Social media analytics as a social relations tool that enables brand to determine key
influencers better
Through social influence analysis, social media analytics can help to provide the level of
influence, connection strength and detect patterns of influence for brands to target their
influencers efficiently (Adedoyin-Olowe et al., 2013). From this technique the authors added,
influencer events or viral marketing could be planned in a more efficient and targeted manner.
Also, this proves social media analytics as a social relations tool to improve customer-brand
relationships by selecting key influencers that their target audience could relate to. The key
influencers would also feel that they were selected because the brand or products speak for
them and not just simply selected to do the job just because of they are influencers.
Social media analytics as a productivity tool that helps brands to improve in real-time

57

Based on the interview social media analytics can provide real-time updates on issues across
all channels for brands to take immediate actions to solve any issues. According to Leskovec
(2011), immediate actions can be taken by just gleaning the data extracted using social media
analytics to find out the root of the problem, consequently providing more time to solve the
problem as the main part of the incident or customer dissatisfaction has been found out.
Social media analytics as a labour substitution tool to restructure management of a
team or plan a change management
This section is concerned with the change in labour demand and prioritising of skills as the
application of big data analytics would require a team with specific skills and knowledge to
manage this. Social media analytics acts as a labour substitution tool that inspires change
management in a team to allow restructuring of organization members roles and job scope.
The incorporation of new skills is also part of the change management catalyzed by this
technology to help brands manage their focus in improving consumer experience efficiently.

58

Conclusion
The discussion of social media analytics as a tool to help brands manage online consumer
experience has illustrated methods and applications relevant to proving its capabilities.
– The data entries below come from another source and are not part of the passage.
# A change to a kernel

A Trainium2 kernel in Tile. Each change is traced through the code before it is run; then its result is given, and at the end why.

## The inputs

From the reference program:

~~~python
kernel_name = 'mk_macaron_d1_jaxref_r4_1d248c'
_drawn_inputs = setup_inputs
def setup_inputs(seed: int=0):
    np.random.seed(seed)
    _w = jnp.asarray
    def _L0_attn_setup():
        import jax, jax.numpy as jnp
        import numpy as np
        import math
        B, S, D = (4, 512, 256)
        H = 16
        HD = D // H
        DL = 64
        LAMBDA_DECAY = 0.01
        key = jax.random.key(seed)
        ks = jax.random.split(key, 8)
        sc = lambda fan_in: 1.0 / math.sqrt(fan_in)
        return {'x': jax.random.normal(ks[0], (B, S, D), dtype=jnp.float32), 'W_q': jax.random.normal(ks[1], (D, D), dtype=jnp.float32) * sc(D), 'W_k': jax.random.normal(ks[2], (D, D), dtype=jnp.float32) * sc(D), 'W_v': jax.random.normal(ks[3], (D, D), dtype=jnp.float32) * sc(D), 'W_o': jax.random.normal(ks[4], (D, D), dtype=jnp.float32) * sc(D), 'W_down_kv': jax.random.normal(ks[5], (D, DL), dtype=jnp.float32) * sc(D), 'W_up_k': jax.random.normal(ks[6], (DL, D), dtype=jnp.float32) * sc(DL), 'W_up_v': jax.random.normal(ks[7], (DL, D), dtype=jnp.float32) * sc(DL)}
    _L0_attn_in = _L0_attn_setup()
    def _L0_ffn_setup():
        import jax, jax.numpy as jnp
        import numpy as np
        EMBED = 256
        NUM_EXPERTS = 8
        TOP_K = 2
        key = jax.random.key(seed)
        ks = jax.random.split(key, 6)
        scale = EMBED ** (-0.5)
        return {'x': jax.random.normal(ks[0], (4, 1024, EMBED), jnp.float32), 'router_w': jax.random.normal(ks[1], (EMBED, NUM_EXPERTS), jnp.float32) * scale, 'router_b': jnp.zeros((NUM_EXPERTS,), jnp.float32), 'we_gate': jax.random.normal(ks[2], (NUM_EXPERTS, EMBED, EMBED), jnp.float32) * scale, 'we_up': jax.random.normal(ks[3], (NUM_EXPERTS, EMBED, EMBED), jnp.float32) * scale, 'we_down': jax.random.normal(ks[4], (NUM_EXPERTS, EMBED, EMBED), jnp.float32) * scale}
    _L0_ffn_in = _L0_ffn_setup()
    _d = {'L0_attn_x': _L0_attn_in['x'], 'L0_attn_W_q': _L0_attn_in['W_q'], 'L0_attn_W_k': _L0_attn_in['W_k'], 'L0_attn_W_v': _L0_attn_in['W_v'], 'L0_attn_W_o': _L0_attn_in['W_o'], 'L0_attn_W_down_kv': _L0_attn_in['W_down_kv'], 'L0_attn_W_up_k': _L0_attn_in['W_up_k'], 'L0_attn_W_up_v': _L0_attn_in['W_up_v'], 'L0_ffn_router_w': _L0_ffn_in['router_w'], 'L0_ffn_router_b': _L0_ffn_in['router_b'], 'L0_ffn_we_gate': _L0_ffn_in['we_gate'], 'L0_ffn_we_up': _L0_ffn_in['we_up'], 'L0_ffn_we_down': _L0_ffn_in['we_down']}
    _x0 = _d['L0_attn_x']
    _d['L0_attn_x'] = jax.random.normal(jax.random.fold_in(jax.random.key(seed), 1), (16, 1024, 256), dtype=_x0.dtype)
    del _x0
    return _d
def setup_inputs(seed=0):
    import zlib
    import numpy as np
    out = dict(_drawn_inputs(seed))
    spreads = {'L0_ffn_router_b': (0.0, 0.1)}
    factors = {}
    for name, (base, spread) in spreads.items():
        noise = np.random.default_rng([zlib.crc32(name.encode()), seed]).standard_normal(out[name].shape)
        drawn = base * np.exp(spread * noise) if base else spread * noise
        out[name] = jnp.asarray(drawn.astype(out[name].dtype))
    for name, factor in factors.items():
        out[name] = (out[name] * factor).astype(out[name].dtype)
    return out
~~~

While
the discussion is based on a contextual theory, businesses need to make sure that their
experience are aligned well with the uses of the technology as it requires a high budget and
operational procedures to work the technology.
The interviews have provided justifications on its relevance towards managing customer-brand
online relationships in areas like product reviews, consumer sentiments, product
recommendation opinion formation and influencer determination. Relevant techniques
pertaining to managing consumer experience are sentiment analysis, social network analysis,
and recommender system. More areas could be investigated upon such as video analytics as it
has been described to provide rich insights on consumer needs.
This research sets out to provide a novel attempt in contextualizing big data using social media
analytics due to its interdisciplinary nature. However, in the future there is a recommendation
for another interdisciplinary research that emphasizes on building solution frameworks for new
social media based analytics and information systems.